## Information provided

"""

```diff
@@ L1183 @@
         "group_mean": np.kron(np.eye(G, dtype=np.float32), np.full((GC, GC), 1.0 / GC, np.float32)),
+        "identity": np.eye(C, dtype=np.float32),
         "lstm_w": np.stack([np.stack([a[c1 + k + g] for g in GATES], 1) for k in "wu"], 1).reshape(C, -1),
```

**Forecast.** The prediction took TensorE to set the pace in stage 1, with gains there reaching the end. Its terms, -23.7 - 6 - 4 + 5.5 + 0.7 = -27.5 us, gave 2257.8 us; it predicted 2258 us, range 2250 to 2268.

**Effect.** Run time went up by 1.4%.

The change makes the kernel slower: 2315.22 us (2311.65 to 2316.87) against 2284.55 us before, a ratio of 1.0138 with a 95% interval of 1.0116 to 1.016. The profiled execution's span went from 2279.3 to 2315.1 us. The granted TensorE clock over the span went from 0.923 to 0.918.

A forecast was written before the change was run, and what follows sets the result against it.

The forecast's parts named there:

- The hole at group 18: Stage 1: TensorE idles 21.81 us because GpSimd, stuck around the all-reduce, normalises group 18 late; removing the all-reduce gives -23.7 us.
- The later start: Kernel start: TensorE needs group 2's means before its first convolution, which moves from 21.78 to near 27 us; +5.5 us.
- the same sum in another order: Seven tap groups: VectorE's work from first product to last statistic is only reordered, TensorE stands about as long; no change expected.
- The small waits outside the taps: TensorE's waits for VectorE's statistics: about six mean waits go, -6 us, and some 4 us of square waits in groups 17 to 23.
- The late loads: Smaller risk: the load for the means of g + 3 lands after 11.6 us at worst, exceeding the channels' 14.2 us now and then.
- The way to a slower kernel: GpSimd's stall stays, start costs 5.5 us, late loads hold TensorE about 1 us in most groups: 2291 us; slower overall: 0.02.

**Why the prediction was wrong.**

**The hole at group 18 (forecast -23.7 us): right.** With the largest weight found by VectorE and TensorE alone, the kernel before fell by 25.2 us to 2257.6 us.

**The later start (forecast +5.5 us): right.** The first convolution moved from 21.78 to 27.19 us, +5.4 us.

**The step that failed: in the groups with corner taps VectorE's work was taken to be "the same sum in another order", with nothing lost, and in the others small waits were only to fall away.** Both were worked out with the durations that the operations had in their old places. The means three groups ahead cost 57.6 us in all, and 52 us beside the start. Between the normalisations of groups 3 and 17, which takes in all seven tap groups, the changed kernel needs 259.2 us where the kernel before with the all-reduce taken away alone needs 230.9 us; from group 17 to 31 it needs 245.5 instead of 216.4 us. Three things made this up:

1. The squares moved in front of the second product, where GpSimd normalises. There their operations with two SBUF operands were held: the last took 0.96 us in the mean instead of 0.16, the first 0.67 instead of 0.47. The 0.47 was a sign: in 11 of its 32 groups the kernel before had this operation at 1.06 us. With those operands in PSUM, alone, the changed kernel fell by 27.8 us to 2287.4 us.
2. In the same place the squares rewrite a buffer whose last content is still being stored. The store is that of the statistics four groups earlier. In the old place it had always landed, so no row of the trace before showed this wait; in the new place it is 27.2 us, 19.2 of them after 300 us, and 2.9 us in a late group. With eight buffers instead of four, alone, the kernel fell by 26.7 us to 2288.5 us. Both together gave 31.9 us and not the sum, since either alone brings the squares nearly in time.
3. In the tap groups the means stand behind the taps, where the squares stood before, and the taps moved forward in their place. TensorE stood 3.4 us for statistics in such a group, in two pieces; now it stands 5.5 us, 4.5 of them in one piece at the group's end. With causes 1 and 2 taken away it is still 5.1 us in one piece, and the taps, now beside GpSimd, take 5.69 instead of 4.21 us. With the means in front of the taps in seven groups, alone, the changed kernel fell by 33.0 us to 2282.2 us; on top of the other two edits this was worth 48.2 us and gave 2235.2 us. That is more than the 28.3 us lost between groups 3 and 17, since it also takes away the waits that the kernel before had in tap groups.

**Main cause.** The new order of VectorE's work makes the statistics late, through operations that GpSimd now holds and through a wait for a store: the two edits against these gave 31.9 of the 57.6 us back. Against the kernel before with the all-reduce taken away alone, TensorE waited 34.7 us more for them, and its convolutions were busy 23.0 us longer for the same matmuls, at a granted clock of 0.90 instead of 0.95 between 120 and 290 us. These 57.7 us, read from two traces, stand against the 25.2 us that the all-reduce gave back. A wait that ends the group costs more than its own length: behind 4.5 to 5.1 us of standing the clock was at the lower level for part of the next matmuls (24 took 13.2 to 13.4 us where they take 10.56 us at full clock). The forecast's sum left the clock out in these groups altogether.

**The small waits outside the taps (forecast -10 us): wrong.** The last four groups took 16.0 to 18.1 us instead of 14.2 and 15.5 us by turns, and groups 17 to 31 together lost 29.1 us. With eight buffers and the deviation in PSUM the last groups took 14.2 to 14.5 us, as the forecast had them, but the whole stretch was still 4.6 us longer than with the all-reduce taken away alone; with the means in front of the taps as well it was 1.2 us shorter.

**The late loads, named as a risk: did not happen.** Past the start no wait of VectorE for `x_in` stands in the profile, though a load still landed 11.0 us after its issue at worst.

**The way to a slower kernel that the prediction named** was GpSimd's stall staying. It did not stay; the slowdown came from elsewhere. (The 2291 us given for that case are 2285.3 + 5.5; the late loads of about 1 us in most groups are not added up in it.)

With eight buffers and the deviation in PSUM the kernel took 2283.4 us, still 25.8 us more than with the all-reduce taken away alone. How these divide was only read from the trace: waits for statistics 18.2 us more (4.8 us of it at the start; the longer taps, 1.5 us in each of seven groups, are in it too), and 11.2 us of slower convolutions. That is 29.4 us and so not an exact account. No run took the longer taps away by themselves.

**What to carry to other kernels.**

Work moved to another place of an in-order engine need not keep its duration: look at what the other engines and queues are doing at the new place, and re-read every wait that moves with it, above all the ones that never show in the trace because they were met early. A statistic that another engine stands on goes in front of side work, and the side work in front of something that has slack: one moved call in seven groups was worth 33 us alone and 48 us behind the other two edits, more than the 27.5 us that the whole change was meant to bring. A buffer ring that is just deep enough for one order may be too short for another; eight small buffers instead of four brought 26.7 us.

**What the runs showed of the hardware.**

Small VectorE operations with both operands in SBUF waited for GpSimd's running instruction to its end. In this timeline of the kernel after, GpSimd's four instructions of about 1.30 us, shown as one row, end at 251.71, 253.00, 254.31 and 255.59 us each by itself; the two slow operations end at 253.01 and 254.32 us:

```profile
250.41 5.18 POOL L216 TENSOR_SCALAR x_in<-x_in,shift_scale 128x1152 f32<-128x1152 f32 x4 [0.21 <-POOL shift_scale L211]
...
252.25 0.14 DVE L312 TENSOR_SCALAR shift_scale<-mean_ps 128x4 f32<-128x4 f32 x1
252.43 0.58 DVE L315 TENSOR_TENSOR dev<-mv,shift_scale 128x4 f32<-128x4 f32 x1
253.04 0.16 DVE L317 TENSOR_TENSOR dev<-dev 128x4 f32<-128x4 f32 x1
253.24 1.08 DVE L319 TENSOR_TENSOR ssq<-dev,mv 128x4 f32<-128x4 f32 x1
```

"""

## Task prompt
Exactly the lines above from the one with "- The hole at" to the one with "us, +5.4 us.", both included, are to be quoted; leave the rest out.

## Result
- The hole at group 18: Stage 1: TensorE idles 21.81 us because GpSimd, stuck around the all-reduce, normalises group 18 late; removing the all-reduce gives -23.7 us.
- The later start: Kernel start: TensorE needs group 2's means before its first convolution, which moves from 21.78 to near 27 us; +5.5 us.
- the same sum in another order: Seven tap groups: VectorE's work from first product to last statistic is only reordered, TensorE stands about as long; no change expected.
- The small waits outside the taps: TensorE's waits for VectorE's statistics: about six mean waits go, -6 us, and some 4 us of square waits in groups 17 to 23.
- The late loads: Smaller risk: the load for the means of g + 3 lands after 11.6 us at worst, exceeding the channels' 14.2 us now and then.
- The way to a slower kernel: GpSimd's stall stays, start costs 5.5 us, late loads hold TensorE about 1 us in most groups: 2291 us; slower overall: 0.02.

**Why the prediction was wrong.**

**The hole at group 18 (forecast -23.7 us): right.** With the largest weight found by VectorE and TensorE alone, the kernel before fell by 25.2 us to 2257.6 us.

**The later start (forecast +5.5 us): right.** The first convolution moved from 21.78 to 27.19 us, +5.4 us.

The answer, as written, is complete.